Instructions to follow: The line with "Change in run time: +1.8%.", the line with "- In most halves", and all lines between them in the material below: return these exactly, and no others.

Given information:
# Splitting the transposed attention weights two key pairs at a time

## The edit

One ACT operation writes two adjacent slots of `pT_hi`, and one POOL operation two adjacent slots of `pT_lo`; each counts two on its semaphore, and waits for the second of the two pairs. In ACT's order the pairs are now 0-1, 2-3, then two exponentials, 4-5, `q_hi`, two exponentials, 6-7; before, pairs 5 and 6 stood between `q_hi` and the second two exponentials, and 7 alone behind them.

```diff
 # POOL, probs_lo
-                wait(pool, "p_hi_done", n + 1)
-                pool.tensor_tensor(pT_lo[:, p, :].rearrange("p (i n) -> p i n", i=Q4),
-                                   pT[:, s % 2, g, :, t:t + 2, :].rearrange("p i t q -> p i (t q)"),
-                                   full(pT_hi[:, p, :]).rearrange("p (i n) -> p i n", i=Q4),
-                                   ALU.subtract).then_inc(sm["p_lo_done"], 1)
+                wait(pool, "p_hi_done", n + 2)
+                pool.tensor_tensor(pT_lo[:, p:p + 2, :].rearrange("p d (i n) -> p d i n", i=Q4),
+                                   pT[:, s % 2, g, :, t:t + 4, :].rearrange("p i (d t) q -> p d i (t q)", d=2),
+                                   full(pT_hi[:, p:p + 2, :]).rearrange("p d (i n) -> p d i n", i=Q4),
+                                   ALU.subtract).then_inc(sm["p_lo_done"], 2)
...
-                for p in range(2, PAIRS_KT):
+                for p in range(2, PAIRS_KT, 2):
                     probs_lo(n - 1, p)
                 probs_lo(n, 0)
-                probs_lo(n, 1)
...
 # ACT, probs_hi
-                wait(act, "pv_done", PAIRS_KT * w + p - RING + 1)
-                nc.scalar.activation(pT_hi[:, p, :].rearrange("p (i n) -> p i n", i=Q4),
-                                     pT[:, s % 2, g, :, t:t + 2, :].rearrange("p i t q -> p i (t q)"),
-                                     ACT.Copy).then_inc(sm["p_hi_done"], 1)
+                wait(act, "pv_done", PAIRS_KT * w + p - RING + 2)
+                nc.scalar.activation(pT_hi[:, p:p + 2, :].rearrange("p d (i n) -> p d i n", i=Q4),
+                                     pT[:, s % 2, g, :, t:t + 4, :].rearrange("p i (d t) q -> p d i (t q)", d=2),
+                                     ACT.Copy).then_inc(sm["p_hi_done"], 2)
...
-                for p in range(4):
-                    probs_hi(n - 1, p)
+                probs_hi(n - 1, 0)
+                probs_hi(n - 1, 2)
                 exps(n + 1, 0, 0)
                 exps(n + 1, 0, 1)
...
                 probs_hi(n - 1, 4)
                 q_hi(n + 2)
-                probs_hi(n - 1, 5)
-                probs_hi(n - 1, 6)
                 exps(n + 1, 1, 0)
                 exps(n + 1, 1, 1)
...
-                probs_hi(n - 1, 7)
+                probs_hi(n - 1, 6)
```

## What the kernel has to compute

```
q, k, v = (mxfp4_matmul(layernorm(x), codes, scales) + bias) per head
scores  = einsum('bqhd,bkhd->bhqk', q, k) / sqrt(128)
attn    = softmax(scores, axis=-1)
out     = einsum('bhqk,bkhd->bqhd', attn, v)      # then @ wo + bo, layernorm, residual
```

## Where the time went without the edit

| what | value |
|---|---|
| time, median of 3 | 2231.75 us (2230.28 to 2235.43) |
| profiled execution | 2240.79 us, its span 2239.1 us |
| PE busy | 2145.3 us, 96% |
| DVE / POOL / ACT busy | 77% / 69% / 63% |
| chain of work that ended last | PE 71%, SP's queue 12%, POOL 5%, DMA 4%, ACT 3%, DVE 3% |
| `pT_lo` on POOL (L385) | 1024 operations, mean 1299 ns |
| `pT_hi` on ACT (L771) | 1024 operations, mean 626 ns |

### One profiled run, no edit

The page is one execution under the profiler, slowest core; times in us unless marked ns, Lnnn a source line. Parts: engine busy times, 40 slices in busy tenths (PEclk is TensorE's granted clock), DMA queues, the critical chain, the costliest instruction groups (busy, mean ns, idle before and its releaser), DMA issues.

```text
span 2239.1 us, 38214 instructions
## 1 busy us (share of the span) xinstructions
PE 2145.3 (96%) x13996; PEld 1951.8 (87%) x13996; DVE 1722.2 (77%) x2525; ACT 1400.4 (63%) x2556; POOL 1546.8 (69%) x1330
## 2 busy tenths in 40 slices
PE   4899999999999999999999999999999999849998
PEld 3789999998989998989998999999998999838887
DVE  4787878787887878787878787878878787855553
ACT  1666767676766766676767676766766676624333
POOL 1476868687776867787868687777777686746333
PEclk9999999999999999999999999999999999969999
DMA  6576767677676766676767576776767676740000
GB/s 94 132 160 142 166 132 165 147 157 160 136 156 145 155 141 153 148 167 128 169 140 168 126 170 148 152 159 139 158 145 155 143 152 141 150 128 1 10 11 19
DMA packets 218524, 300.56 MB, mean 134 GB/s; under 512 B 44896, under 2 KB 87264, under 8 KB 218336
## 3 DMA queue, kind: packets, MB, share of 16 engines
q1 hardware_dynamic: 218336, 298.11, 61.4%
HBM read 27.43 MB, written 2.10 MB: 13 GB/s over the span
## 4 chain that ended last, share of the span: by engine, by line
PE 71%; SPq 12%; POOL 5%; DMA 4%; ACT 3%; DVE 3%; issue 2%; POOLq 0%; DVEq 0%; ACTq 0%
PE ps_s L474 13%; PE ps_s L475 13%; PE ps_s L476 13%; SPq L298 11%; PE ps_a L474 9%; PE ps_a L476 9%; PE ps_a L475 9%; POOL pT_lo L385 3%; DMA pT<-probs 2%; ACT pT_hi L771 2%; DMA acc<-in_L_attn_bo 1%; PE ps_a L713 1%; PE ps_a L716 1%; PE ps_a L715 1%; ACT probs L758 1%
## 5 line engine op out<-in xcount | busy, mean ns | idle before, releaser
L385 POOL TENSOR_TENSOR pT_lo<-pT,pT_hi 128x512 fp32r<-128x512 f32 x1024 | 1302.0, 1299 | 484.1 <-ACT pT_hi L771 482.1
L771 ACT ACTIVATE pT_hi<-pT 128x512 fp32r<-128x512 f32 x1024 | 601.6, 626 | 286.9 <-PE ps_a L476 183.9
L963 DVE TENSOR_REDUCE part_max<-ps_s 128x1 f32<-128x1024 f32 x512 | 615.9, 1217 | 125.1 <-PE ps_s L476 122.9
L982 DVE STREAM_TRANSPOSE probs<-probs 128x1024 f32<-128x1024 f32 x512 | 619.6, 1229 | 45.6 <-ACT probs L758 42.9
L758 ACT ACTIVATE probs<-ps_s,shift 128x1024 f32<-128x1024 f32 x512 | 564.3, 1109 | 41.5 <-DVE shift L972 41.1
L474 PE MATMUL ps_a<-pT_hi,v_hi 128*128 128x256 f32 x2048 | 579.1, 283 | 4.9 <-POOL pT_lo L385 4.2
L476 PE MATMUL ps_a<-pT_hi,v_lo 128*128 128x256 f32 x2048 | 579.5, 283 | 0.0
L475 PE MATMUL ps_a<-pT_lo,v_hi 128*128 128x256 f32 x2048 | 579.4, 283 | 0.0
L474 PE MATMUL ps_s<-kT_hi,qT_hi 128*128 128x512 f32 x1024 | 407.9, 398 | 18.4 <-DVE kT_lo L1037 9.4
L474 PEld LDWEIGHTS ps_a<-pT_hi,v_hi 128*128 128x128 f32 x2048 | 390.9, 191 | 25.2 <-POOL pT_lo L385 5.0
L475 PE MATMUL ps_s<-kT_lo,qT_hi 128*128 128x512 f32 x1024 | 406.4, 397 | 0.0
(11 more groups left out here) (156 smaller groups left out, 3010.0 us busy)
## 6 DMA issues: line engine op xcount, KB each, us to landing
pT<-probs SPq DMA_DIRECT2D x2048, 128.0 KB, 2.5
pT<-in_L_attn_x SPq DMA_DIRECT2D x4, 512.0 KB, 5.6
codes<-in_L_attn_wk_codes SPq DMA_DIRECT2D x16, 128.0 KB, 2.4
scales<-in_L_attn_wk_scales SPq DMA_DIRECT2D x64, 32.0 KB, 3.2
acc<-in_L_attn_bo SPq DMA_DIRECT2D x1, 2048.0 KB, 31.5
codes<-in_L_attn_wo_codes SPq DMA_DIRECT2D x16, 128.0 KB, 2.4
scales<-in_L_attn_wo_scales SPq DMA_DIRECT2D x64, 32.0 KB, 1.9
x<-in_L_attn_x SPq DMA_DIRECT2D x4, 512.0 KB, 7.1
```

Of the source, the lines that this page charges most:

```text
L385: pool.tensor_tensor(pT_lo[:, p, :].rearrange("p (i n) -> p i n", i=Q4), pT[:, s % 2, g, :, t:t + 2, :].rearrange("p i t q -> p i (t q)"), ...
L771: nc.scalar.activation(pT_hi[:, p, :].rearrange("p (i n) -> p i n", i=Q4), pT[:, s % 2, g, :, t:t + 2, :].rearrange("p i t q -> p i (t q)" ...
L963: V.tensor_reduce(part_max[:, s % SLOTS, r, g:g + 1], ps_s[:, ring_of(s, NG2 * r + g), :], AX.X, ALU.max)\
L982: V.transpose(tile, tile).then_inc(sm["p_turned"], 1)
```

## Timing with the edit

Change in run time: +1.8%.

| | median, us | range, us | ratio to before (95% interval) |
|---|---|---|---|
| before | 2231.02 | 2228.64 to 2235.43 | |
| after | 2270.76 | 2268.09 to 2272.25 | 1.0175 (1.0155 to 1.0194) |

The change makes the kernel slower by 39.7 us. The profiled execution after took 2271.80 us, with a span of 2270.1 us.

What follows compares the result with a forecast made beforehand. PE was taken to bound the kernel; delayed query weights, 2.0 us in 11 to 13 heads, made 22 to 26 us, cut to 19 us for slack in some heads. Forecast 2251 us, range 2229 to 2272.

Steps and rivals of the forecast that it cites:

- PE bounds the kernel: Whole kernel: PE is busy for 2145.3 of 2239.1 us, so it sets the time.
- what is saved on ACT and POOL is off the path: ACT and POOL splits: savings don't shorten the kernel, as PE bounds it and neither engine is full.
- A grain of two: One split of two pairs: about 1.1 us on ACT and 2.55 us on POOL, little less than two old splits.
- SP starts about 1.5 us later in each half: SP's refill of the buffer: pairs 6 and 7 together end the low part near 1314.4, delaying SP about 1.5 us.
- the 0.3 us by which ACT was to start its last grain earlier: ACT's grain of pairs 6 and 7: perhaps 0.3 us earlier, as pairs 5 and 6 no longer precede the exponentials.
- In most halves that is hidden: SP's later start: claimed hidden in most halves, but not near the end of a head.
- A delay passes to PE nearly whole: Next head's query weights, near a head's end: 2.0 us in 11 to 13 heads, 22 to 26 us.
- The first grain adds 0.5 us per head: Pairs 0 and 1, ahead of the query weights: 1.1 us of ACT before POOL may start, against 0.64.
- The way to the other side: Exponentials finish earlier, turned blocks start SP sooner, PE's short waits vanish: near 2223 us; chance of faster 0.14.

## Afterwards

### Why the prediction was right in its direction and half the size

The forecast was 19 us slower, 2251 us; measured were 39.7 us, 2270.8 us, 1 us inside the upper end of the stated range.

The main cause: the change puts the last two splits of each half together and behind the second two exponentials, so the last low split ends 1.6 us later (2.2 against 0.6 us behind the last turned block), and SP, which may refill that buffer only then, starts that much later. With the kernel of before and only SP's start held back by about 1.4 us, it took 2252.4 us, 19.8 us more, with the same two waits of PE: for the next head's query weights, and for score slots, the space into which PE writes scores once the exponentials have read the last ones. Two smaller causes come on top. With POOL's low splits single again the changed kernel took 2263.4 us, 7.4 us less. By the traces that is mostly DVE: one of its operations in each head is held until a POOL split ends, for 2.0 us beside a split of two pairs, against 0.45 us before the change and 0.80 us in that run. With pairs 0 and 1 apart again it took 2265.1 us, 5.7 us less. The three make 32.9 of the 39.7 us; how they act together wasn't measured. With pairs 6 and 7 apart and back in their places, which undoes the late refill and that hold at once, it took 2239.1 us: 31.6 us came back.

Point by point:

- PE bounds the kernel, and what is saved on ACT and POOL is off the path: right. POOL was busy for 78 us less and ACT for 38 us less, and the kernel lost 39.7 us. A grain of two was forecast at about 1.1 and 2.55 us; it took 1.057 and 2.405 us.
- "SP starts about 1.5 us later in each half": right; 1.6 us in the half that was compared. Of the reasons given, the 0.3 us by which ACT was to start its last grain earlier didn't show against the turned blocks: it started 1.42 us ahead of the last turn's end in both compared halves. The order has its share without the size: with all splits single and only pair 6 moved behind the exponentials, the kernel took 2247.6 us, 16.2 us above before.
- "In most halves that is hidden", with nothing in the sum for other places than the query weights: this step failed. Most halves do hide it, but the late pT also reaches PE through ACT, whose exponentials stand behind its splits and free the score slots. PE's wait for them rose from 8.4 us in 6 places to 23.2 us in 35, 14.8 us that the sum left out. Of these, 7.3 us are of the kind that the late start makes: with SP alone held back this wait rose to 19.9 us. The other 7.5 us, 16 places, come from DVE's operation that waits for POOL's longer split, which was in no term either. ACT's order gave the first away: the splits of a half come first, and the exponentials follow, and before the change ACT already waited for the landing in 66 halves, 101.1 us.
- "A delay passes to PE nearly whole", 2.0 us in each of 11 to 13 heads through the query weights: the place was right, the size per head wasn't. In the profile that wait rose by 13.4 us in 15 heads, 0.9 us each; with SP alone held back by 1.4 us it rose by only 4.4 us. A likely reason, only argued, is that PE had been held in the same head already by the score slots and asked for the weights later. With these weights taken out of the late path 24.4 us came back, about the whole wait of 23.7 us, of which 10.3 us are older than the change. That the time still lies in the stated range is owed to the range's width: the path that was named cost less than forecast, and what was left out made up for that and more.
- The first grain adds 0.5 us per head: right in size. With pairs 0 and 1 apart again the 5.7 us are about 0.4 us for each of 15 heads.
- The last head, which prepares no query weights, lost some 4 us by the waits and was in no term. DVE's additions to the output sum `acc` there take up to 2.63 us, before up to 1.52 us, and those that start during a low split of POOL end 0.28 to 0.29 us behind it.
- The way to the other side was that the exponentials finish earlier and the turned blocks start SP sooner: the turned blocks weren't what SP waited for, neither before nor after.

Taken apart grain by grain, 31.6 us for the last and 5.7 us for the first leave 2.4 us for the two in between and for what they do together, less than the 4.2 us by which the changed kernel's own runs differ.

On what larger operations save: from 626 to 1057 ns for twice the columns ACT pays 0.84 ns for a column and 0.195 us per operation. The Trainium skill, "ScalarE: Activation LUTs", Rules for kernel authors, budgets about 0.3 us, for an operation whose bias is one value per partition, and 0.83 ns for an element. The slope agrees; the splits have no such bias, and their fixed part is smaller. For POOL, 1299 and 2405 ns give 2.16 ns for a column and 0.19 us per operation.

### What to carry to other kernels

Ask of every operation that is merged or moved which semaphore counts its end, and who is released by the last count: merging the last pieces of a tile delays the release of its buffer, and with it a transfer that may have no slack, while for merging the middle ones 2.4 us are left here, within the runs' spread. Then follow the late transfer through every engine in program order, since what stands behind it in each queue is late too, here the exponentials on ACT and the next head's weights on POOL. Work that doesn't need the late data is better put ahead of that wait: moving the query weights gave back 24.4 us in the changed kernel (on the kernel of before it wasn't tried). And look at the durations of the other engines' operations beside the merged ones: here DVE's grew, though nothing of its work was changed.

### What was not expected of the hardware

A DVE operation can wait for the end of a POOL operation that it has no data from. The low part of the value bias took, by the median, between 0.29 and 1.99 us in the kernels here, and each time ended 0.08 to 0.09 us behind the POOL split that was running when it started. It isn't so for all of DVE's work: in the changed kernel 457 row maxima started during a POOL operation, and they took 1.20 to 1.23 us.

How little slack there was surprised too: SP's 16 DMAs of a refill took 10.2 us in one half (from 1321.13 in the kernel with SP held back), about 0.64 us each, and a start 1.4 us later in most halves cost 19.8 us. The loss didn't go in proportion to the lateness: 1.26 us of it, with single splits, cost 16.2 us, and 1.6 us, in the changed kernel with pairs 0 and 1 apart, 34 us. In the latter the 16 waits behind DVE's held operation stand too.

Response area:
Change in run time: +1.8%.

| | median, us | range, us | ratio to before (95% interval) |
|---|---|---|---|
| before | 2231.02 | 2228.64 to 2235.43 | |
| after | 2270.76 | 2268.09 to 2272.25 | 1.0175 (1.0155 to 1.0194) |

The change makes the kernel slower by 39.7 us. The profiled execution after took 2271.80 us, with a span of 2270.1 us.

What follows compares the result with a forecast made beforehand. PE was taken to bound the kernel; delayed query weights, 2.0 us in 11 to 13 heads, made 22 to 26 us, cut to 19 us for slack in some heads. Forecast 2251 us, range 2229 to 2272.

Steps and rivals of the forecast that it cites:

- PE bounds the kernel: Whole kernel: PE is busy for 2145.3 of 2239.1 us, so it sets the time.
- what is saved on ACT and POOL is off the path: ACT and POOL splits: savings don't shorten the kernel, as PE bounds it and neither engine is full.
- A grain of two: One split of two pairs: about 1.1 us on ACT and 2.55 us on POOL, little less than two old splits.
- SP starts about 1.5 us later in each half: SP's refill of the buffer: pairs 6 and 7 together end the low part near 1314.4, delaying SP about 1.5 us.
- the 0.3 us by which ACT was to start its last grain earlier: ACT's grain of pairs 6 and 7: perhaps 0.3 us earlier, as pairs 5 and 6 no longer precede the exponentials.
- In most halves that is hidden: SP's later start: claimed hidden in most halves, but not near the end of a head.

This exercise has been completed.